За такими занятиями мирно и незаметно протекала лекция, и молодым людям
никакого не было дела до идеала автора.
Эти двое
юнкеров охотно приглашали друг друга на вечера, любительские спектакли и маленькие
балы, какие всю зиму устраивались в их знакомых семействах. Тогда вся Москва
плясала круглый год и каждый день. Александров представлял Венсана семьям –
Синельниковых, Скрипицыных и Владимировых; Венсан водил своего друга все в один
и тот же дом, к Шелкевичам. Глава этого семейства, еврей Шелкевич, считался в
Москве в числе трех наиболее богатых банкиров. Его ежемесячные домашние балы
славились по всему городу: лучший струнный оркестр, самые красивые женщины
Москвы, ужины с фазанами, устрицами, выписанной стерлядью и лучшими марками
шампанского, роскошные цветы от Ноева, свежие ананасы и прелестные безделушки
для котильонов, которые охотно сохранялись на память даже людьми солидными и
уже давно не танцующими.
Венсан
был влюблен в младшую дочку, в Марию Самуиловну, странное семнадцатилетнее
существо, капризное, своевольное, затейливое и обольстительное. Она свободно
владела пятью языками и каждую неделю меняла свои уменьшительные имена: Маня,
Машенька, Мура, Муся, Маруся, Мэри и Мари. Она была гибка и быстра в движениях,
как ящерица, часто страдала головной болью. Понимала многое в литературе,
музыке, театре, живописи и зодчестве и во время заграничных путешествий
перезнакомилась со множеством настоящих мэтров.
И лицо у
нее было удивительное, совсем, ни на иоту не похожее на все прочие женские лица.

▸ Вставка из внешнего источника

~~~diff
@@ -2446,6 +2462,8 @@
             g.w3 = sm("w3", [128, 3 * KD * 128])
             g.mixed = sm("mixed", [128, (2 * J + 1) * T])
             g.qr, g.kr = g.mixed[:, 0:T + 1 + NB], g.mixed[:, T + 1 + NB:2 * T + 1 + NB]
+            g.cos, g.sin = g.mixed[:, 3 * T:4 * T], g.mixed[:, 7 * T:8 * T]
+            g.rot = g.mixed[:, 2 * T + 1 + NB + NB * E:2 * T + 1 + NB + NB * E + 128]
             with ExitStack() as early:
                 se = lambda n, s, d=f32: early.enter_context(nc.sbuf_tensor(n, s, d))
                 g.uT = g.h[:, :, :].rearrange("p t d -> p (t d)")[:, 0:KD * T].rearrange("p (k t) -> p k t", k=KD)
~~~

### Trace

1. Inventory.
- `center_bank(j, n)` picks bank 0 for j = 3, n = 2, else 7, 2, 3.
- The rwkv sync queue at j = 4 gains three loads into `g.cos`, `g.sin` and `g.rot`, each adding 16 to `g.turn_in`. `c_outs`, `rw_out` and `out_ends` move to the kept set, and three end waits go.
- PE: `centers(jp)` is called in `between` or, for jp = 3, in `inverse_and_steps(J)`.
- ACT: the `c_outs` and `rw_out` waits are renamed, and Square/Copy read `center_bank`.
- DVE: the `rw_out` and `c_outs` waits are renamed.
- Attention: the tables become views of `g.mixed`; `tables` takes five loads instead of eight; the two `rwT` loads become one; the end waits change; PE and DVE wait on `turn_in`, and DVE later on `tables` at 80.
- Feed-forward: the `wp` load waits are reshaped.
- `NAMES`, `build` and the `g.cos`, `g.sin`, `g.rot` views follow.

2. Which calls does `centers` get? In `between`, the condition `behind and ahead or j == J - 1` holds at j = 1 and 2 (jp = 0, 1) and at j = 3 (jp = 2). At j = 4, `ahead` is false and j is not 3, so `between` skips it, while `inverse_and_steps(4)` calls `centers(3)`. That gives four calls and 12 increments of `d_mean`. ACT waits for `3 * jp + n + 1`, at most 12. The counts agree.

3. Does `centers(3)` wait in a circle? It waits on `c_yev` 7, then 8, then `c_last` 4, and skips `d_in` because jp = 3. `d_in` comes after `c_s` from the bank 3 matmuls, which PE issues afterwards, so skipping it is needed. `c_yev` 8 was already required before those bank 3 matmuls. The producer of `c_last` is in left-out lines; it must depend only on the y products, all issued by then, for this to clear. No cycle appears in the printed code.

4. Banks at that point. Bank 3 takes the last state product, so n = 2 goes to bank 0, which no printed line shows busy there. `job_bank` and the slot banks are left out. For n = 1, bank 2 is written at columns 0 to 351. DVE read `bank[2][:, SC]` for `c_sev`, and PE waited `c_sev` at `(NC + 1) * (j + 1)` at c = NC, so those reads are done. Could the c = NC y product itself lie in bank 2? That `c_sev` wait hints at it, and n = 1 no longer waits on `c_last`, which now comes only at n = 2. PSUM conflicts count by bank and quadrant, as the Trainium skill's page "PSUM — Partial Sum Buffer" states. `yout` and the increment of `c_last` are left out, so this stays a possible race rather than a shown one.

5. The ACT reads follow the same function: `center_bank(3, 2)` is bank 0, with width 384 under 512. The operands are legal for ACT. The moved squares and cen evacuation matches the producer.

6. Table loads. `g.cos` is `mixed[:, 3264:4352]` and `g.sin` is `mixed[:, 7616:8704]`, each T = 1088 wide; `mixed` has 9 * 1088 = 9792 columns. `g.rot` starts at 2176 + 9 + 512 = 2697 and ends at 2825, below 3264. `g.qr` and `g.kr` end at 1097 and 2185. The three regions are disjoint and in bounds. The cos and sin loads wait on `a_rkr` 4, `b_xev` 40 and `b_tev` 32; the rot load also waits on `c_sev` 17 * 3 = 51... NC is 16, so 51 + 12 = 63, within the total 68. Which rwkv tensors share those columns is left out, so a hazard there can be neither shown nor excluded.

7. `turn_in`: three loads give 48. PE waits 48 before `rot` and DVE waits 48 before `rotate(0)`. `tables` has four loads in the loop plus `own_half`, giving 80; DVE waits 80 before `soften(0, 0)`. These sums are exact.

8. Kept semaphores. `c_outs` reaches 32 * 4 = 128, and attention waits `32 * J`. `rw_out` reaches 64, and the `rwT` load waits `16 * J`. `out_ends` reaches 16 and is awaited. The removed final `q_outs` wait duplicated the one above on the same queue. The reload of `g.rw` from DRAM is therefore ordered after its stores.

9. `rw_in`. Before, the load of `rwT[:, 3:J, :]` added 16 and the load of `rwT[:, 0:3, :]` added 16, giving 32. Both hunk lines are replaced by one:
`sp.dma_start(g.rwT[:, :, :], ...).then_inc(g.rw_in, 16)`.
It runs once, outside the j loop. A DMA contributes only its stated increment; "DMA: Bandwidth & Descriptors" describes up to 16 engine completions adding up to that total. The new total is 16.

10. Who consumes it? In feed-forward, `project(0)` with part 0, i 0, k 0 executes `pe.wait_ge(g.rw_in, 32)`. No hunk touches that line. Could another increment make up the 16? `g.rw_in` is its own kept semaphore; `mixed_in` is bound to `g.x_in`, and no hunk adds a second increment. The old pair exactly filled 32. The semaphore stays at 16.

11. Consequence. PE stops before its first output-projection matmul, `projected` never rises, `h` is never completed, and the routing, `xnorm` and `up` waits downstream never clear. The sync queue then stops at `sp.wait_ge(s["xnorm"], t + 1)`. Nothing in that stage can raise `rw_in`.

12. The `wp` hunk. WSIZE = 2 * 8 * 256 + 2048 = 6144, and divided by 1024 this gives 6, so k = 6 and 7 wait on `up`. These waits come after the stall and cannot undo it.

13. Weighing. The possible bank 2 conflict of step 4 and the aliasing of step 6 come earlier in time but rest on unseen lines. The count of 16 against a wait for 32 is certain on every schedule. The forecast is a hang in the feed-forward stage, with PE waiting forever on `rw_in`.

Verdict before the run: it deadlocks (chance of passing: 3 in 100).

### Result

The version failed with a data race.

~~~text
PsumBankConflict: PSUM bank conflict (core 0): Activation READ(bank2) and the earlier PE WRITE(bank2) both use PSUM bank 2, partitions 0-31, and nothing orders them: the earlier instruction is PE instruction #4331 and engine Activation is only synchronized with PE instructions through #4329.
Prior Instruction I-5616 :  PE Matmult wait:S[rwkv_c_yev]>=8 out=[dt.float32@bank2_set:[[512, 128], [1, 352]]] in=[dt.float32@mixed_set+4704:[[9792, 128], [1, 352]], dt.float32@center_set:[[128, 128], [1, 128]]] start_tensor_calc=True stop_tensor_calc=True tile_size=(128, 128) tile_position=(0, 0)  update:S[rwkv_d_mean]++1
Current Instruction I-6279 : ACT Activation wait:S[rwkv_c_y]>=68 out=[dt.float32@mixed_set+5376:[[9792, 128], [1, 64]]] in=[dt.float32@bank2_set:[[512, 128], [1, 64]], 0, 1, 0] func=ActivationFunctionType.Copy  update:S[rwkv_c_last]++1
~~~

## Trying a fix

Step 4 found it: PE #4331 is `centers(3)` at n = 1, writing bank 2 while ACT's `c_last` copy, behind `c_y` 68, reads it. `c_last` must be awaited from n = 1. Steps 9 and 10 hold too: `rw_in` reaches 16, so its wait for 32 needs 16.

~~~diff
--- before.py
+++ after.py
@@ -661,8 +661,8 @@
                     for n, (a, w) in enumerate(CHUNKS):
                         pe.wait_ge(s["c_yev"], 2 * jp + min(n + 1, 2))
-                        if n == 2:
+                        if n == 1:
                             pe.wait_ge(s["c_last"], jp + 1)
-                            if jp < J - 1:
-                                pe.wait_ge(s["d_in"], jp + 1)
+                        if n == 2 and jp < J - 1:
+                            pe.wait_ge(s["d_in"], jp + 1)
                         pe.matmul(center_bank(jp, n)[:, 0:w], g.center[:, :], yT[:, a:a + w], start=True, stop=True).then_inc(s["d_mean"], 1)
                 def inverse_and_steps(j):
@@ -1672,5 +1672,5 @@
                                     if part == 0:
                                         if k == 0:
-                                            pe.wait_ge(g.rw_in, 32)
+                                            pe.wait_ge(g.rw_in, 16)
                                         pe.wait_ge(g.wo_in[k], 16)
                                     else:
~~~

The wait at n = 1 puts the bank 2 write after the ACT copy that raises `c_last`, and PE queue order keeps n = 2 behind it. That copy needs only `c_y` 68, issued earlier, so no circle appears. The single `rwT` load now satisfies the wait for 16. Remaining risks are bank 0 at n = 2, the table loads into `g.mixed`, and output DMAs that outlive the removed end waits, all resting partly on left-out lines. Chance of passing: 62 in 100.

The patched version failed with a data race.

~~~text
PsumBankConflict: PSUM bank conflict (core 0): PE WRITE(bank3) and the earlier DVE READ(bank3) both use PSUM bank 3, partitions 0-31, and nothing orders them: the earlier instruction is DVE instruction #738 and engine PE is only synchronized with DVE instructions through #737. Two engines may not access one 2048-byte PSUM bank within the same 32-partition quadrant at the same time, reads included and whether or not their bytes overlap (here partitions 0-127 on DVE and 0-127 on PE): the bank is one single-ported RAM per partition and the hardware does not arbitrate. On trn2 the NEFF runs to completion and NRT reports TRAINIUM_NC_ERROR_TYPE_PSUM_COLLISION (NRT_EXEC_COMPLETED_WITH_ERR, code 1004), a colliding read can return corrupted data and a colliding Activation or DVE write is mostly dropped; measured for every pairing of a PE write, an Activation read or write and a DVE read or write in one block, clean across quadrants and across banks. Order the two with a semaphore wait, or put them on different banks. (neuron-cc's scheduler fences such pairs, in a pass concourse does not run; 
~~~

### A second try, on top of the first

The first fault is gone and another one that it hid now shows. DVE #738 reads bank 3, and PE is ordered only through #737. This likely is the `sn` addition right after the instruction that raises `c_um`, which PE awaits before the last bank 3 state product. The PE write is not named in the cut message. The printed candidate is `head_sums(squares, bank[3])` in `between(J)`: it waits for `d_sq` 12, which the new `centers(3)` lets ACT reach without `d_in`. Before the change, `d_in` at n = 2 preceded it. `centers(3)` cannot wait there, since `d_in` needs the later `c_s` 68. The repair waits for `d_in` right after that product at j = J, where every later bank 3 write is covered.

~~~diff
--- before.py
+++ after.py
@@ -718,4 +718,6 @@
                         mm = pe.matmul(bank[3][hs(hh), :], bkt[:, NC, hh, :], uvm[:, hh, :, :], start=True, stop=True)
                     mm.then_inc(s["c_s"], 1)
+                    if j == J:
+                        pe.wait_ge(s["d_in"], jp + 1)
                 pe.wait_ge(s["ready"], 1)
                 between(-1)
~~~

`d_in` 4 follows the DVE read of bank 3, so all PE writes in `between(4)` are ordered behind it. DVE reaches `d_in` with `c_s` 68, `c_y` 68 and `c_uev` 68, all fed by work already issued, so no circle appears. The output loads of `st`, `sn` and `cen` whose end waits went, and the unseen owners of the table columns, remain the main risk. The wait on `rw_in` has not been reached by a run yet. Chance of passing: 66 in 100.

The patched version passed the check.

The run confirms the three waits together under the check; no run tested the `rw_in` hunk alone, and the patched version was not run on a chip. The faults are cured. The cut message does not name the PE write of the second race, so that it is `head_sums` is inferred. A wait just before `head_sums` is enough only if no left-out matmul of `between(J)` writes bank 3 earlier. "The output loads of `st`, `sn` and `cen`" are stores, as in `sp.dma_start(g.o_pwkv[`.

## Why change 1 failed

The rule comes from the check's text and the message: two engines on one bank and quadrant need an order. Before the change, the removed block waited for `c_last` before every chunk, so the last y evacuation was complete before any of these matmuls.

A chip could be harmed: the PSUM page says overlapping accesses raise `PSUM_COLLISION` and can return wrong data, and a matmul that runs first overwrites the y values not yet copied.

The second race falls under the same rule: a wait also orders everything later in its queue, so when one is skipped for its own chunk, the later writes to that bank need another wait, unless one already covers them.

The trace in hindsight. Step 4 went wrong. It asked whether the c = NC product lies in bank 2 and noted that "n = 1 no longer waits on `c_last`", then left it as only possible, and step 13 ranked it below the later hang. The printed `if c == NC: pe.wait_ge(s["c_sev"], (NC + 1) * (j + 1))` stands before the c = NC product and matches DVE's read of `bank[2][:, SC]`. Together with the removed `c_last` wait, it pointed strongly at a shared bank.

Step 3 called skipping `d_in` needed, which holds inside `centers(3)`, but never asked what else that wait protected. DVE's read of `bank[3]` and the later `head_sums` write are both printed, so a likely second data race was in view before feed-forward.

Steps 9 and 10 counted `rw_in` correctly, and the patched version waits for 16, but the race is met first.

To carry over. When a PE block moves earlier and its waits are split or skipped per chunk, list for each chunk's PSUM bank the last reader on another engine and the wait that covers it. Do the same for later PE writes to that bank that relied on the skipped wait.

Взгляд ее светло-серых глаз был всегда как будто бы слегка затуманен тончайшей
голубоватой дымкой. Рот был большой, алчный и красный, но необычайно красивого
рисунка, а руки несравненного изящества. И странное выражение было в этом
удивительном живом лице: надменность, насмешка и нежная ласка. Она часто
танцевала с Александровым и говорила ему нередко, что лучше, ритмичнее и
упоительнее его никто не танцует вальса. А его неизменно приводила в смущение
ее свободная манера прижиматься к кавалеру всем стройным тонким телом и
маленькими, точно гуттаперчевыми грудями. «А вдруг ее родители заметят? и
рассердятся? Куда тогда мне от стыда деваться?»
Он
избегал с нею разговаривать, боясь ее остроцепкого, безжалостного языка и не
находя никаких тем для разговора.
Впрочем,
и она оставляла его в покое, довольствуясь им как отличным танцором. И, пожалуй,
Александров не без проницательности думал иногда, что она считает его за
дурачка. Он не обижался. Он отлично знал, что дома, в общении с товарищами и в
болтовне с хорошо знакомыми барышнями у него являются и находчивость, и ловкая
поворотливость слова, и легкий незатейливый юмор.
Но что
мог поделать бедный Александров со своей проклятой застенчивостью, которую он
никак не мог преодолеть, находясь в большом и малознакомом обществе?
Он не
завидовал Венсану. Он только удивлялся его уверенности и спокойствию, его натуральной
способности быстро схватывать узел разговора, продолжать его и снова
завязывать, никогда не позволяя ему иссякнуть. А его шутливое состязание с
Марией Самуиловной в остротах и шпильках казалось ему блестящим поединком двух
первоклассных мастеров фехтования. Уезжал он от Шелкевичей всегда усталым и с
тяжелой головой.
В
училище весь день у юнкеров был сплошь туго загроможден учением и воинскими обязанностями.
Свободными для души и для тела оставались лишь два часа в сутки: от обеда до вечерних
занятий, в течение которых юнкер мог передвигаться, куда хочет, и делать, что
хочет во внутренних пределах большого белого дома на Знаменской.
В эти
предвечерние часы любо бывало юнкерам петь хором, декламировать, ставить самодельные
краткие пьесы, показывать фокусы, слушать рассказы о былом и о прочитанном. В
эти часы удобно и уютно было дружкам разговаривать о вещах сердечных, требующих
деликатного секрета, особенно о первой любви, которая эпидемически расцветала
во всех молодых и здоровых сердцах, переполняя их, искала выхода хоть в словах.
Венсан и
Александров каждый вечер ходили в гости друг к другу; сегодня у одного на кровати,
завтра – у другого. О чем же им было говорить с тихим волнением, как не о своих
неугомонных любовях, которыми оба были сладко заражены: о Зиночке и о Машеньке,
об их словах, об их улыбках, об их кокетстве.
И тут
сказывалась разность двух душ, двух темпераментов, двух кровей. Александров любил
с такою же наивной простотой и радостью, с какою растут травы и распускаются
почки. Он не думал и даже не умел еще думать о том, в какие формы выльется в
будущем его любовь. Он только, вспоминая о Зиночке, чувствовал порою горячую
резь в глазах и потребность заплакать от радостного умиления.
Венсан
был влюблен страстнее и определеннее, со всей сознательностью молодого человека,
вступившего в полосу половой зрелости. Но он не скрывал ни от себя, ни от
Александрова своих практических дальних планов.
– Машенька
– прелесть и чудо, – говорил он, – но она еще и умна и образованна.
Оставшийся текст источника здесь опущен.